Posted on 7/30/20 at 12:27 am to
Posted by Misnomer
Member since Apr 2020
3664 posts
Posted on 7/30/20 at 12:27 am to
Posted by mmmmmbeeer
ATL
Member since Nov 2014
9643 posts
Posted on 7/30/20 at 12:29 am to
Why did the monkey fall out of the tree?





Because it was dead.
Posted by fr33manator
Baton Rouge
Member since Oct 2010
133039 posts
Posted on 7/30/20 at 12:35 am to



Good one

My kid: “daddy, can you make me a peanut butter sandwich?”



Me: “poof, you’re a peanut butter Sandwich.”
Posted by Misnomer
Member since Apr 2020
3664 posts
Posted on 7/30/20 at 12:41 am to
My son to me after I got hit in the eye with a tennis ball: “Your eye was really on the ball, Mom.”

:rimshot2:
Posted by Larry Gooseman
Houston
Member since Mar 2014
2754 posts
Posted on 7/30/20 at 5:48 am to
What does every good dad joke have in common? The punchline is apparent.
Posted by soccerfüt
Location: A Series of Tubes
Member since May 2013
72629 posts
Posted on 7/30/20 at 5:58 am to
Q.:What kind of car did God have?

A.: A Plymouth. He drove Adam and Eve out of the Garden of Eden in his Fury.
Posted by 89AUTiger
Member since May 2020
137 posts
Posted on 7/30/20 at 6:54 am to
A man walks into a bar with a slab of asphalt under his arm. He walks up to the bartender and says, “Give me a beer, Mac. And one for the road.”
Posted by SouthEndzoneTiger
Louisiana
Member since Mar 2008
11368 posts
Posted on 7/30/20 at 7:05 am to
One year I found the perfect birthday card for my dad. It read, "Dad, I knew raising me would make your hair turn gray, I just didn't realize it would also make it turn loose."
Posted by SG_Geaux
Beautiful St George, LA
Member since Aug 2004
80213 posts
Posted on 7/30/20 at 7:36 am to
quote:

Rape


Hey! Rape is no laughing matter.




Unless you are raping a clown.
Posted by CalicoJack
The Centennial State
Member since Jun 2020
204 posts
Posted on 7/30/20 at 7:59 am to
You like my new shoes? I actually bought them from a drug dealer.
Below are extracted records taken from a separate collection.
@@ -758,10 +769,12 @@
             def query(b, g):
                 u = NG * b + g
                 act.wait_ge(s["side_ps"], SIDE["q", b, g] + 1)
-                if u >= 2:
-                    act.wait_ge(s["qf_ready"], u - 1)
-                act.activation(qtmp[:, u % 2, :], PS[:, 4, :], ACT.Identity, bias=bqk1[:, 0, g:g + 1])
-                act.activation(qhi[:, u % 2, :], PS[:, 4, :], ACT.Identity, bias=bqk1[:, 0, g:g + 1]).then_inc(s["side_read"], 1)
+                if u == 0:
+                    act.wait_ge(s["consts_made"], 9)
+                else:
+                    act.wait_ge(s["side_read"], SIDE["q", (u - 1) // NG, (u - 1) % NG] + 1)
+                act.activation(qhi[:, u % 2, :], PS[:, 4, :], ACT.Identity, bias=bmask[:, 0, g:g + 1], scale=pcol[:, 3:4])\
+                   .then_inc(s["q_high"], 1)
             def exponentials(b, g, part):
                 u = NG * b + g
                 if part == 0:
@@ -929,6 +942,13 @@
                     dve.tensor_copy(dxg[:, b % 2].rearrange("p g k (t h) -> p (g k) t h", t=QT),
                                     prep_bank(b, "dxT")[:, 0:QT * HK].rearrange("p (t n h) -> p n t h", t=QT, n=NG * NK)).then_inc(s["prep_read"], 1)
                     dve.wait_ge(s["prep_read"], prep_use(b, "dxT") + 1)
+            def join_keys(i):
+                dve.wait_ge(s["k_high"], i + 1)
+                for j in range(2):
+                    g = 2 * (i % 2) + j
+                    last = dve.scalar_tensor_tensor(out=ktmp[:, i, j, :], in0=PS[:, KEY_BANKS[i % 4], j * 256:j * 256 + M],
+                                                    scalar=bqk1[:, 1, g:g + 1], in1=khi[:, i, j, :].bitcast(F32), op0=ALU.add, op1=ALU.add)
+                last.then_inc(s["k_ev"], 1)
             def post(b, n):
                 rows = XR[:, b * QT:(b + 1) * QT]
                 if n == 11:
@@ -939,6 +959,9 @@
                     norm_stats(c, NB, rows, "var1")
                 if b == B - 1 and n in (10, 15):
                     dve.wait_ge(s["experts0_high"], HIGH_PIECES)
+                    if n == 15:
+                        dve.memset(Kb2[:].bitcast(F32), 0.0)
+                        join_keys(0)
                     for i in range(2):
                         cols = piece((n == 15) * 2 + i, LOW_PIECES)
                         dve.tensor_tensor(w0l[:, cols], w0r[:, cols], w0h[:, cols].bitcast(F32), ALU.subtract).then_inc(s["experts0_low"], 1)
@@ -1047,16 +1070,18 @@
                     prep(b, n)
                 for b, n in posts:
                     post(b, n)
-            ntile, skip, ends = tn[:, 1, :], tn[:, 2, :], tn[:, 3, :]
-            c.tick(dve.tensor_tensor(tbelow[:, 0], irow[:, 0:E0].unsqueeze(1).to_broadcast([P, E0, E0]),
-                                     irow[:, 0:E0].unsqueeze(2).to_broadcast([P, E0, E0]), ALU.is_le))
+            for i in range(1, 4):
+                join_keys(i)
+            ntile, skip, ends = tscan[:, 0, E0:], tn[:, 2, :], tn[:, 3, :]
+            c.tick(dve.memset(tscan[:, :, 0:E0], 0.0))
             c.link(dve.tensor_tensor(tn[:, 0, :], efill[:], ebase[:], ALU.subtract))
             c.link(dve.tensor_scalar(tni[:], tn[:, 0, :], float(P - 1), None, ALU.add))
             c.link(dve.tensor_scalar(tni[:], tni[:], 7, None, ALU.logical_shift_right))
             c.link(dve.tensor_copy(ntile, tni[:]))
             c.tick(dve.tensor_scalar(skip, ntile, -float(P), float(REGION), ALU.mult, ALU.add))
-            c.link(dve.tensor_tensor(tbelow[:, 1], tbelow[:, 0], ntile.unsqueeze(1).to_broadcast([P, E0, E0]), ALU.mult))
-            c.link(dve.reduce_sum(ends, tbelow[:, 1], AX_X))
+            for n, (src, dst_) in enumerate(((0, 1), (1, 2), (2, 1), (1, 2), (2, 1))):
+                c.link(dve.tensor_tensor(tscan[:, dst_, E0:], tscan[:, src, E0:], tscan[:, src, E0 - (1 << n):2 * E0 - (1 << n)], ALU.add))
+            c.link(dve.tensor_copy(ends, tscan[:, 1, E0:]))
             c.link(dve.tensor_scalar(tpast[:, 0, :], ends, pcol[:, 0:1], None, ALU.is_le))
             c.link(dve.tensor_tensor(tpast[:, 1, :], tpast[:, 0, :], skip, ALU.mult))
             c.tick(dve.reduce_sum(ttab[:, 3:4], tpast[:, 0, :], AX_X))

I’m not sure what he laced them with, but I’ve been tripping on them all day.
Posted by bengalbait
Grove Lounge
Member since Sep 2009
4588 posts
Posted on 7/30/20 at 8:06 am to
If you're ever inside and get cold go stand in the corner.
they're usually 90 degrees.
Posted by PuntBamaPunt
Member since Nov 2010
10070 posts
Posted on 7/30/20 at 8:42 am to
Of all of the inventions over the last 100 years, the dry erase board is the most remarkable.
Posted by DeoreDX
Member since Oct 2010
4224 posts
Posted on 7/30/20 at 9:01 am to
I was on a business trip and I called my wife to see how things are going at home. She called my son downstairs to talk for a minute. He was in the middle of playing a game and said "I'm busy can I call you later"?

My response "I prefer to be called dad"
Posted by CockyTime
Baton Rouge
Member since Nov 2015
3371 posts
Posted on 7/30/20 at 9:07 am to
Did you hear about the kidnapping at school?

It's cool, they woke up.
Posted by Geauxboy
NW Arkansas
Member since Oct 2006
4856 posts
Posted on 7/30/20 at 9:56 am to
quote:

Why do crows never get hit by automobiles when they're eating roadkill?

Because there is always another one in a tree going " Caw, Caw "


The crows seemed to be calling his name, thought Caw.
Posted by fr33manator
Baton Rouge
Member since Oct 2010
133039 posts
Posted on 7/30/20 at 10:00 am to
quote:

Q.:What kind of car did God have? A.: A Plymouth. He drove Adam and Eve out of the Garden of Eden in his Fury.



You know what Jesus’s Middle name is?


Howard. That’s why people Say “Jesus H Christ.”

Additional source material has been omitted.